Society

Hans Wilhelm Berg 1931-2009

As a child in Hitler’s Germany, he started gliding. ‘He hated marching, so he got into flying.’

Hans Wilhelm Berg 1931-2009Hans Wilhelm Berg was born on June 10, 1931, to Wilhelm and Maria Berg in the Free City of Danzig, a Baltic Sea port that is now Gdańsk, Poland. The family—Hans was the oldest of four kids—soon moved to Schneidemühl, Germany, where they ran a stationery shop. Membership in the Hitler Youth was mandatory, and Hans joined the paramilitary group (which by 1940 numbered eight million) at age nine. He “hated marching, so he got into flying,” says daughter Susan. Banned from building powered planes after the First World War, Germany had focused on gliders, which use rising air to propel flight. For Hans, soaring was freedom. Says son John, “He was totally alone in his element.”

By early 1945, Russian forces were approaching Hans’s town. One afternoon, he climbed to the top of a church and saw their tanks, painted white to blend in with the snow. Once home, he “went hysterical,” says Susan. The next morning, Schneidemühl was evacuated. (It soon became Piła, Poland.) With his mother and siblings—his father had been drafted in 1942—Hans travelled west by train, settling in Ulm, Germany. After the war, jobs were scarce, but Hans, then 14, found an apprenticeship at a bakery in another town. While he revelled in creating a product, he said disparagingly that “by noon, it would be all gone,” says daughter Barbara. A few years later, he returned to Ulm, and learned cabinetmaking instead.

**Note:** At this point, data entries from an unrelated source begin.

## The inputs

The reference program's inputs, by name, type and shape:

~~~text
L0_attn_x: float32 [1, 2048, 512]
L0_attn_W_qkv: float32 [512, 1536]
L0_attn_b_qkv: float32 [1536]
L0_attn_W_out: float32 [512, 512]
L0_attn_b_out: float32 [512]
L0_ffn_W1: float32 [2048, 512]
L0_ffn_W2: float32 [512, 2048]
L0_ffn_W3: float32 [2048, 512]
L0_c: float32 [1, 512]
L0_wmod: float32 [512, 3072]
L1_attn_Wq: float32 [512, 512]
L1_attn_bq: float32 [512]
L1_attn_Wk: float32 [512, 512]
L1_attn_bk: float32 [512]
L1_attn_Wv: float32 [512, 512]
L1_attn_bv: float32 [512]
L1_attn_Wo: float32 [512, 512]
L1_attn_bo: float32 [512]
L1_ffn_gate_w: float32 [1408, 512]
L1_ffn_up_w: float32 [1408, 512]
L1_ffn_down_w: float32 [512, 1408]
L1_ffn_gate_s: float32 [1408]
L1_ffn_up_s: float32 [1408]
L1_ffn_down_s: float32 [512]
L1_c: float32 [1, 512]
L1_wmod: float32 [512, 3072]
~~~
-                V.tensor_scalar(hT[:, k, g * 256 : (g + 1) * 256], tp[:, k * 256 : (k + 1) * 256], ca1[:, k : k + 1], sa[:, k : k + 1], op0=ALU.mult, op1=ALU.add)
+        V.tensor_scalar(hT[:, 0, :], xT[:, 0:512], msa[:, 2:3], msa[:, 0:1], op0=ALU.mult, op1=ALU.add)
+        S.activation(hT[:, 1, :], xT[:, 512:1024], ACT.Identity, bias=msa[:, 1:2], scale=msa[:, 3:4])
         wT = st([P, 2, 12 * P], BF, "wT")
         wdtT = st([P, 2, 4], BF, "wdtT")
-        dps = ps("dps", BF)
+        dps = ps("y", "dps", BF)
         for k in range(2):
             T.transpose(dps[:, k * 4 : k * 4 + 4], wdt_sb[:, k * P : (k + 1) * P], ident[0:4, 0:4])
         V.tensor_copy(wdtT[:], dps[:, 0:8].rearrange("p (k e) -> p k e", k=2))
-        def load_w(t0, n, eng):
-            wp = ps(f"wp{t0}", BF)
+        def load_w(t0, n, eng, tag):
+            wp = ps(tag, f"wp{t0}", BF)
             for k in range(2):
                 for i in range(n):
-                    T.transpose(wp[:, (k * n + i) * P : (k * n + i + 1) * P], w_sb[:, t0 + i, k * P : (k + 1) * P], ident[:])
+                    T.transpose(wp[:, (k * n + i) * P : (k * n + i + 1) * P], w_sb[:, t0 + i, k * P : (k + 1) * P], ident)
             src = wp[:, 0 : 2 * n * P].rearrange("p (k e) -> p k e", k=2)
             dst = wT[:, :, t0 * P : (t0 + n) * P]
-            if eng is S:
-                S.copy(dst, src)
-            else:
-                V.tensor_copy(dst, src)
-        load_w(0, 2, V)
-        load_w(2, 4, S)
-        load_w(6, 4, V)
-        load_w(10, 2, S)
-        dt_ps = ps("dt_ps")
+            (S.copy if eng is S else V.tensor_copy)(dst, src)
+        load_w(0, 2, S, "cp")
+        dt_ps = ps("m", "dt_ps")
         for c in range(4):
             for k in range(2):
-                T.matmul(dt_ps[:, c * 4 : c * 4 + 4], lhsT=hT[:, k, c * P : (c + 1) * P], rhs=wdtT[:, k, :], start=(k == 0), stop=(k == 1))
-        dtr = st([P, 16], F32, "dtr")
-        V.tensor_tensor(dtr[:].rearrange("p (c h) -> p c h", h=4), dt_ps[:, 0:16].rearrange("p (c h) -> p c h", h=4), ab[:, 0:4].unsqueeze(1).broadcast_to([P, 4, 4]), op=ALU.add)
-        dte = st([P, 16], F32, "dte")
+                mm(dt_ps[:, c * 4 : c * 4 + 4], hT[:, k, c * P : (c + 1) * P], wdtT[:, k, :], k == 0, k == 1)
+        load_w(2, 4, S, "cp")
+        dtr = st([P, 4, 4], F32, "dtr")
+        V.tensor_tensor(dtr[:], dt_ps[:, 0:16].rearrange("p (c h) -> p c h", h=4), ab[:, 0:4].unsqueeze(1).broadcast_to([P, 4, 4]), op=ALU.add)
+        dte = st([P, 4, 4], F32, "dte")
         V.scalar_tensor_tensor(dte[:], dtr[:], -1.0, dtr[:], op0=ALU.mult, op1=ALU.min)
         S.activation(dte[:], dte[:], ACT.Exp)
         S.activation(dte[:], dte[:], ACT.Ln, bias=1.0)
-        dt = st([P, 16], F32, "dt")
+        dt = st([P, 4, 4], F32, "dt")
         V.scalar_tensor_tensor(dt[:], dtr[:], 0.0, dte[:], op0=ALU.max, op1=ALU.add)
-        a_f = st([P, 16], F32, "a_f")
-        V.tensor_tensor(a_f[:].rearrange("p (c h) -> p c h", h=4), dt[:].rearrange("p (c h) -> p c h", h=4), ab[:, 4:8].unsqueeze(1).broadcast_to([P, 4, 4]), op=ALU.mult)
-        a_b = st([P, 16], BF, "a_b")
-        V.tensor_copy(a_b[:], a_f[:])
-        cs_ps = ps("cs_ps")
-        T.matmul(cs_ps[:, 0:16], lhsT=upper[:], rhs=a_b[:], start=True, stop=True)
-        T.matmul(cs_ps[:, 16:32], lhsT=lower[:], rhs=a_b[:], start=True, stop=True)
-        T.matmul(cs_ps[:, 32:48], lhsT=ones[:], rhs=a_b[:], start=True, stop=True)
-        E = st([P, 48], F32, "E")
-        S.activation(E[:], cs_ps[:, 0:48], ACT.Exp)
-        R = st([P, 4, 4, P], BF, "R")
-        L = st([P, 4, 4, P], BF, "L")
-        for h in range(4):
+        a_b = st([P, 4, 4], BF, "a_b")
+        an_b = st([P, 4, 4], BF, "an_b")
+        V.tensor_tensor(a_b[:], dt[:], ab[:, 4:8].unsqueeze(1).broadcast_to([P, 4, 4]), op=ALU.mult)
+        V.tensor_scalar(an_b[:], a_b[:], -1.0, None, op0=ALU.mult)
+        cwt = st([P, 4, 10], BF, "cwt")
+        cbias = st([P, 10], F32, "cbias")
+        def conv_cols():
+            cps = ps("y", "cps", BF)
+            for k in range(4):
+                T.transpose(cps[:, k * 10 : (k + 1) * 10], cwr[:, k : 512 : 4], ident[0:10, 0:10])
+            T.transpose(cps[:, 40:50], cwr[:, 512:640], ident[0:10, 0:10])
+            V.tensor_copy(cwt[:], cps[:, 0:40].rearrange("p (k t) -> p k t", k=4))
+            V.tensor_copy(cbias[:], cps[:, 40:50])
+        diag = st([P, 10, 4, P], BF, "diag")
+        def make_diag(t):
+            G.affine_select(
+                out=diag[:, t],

Weekends were devoted to gliding—at the time a gruelling sport. To launch, a pack of people would push the glider uphill, and then run down, towing it with a bungee cord. Flights lasted mere minutes; pilots learned to constantly plan landings. And Hans always kept an air sickness bag in the cockpit. Still, his devotion was unwavering. He rode his bike to nearby soaring clubs and picked up odd jobs “just so he could do some flying,” says son Robert.

In 1951, Hans met Elisabeth Hanich at the dance hall. She was “looking for a man who didn’t drink,” and she saw Hans as “a nice and honest guy,” more interested in gliding than partying. War had “turned him off of any kind of violence,” says son Charlie, and he wanted to leave Germany. He chose Canada, where there was no draft. Elisabeth agreed; in 1953, they married, and immigrated to Windsor, Ont., where she had a friend.

Hans got a job as a welder at Chrysler, but “didn’t like the work ethic,” says Charlie. He struck out on his own as a cabinetmaker, and moved the family, which grew to include five children, to nearby LaSalle. Word of his immaculate handiwork spread. However, as a subcontractor, he “was never good at collecting money,” says Charlie, and switched to home construction, where he didn’t have to wait on builders for payment. Before the family settled in their own home, they shifted from one half-finished house to the next—despite the rough edges. When the plywood floors gave the kids splinters, Elisabeth simply applied varnish.

Though Hans was a loyal husband, he “never wanted to sit around with the family,” says Barbara. He believed in his role as the breadwinner; free time was for flying. The first in town with a personal glider, in the early ’60s, he was a founding member of the Windsor Gliding Club. Along with fellow German gliders, his uncanny ability to detect pockets of rising air was dubbed the “Old German Index.” As technology advanced, it wasn’t uncommon for Hans, who was first out and last in, to be airborne for six hours. Regardless of the conditions, he found lifts where no one else could. Says pilot John Harte, “Hans resided in the pantheon of the gods.”

As in his workshop, he insisted on proper technique on the gliding field. “You knew dad would never crash,” says Barbara. When a pilot was injured at the Windsor Gliding Club in the late ’90s, Hans blamed himself for not being there. Soon after, the club folded, and he joined the Sandhill Soaring Club in Michigan. An uncompromising craftsman, Hans built his basement to accommodate gliders, and towed one to Florida with him each year. When he talked about flying, he was uncharacteristically effusive. “His eyes lit up,” says John Harte. “His hands became gliders.” Initially, Hans balked at “playing the grandfather,” says Susan, but when her son David was born in 1979, “he was the first one to the door.” By 2006, he had nine grandchildren, and, says Barbara, “really did put family first.”

On Tuesday, May 12, Hans drove to Sandhill. It was the start of the season, and members had to complete a series of three test flights, which he did with ease. At about 3 p.m., Hans was walking back to the hangar, chatting with the chief. In mid-sentence, he collapsed. Hans died on the airfield. He was 77.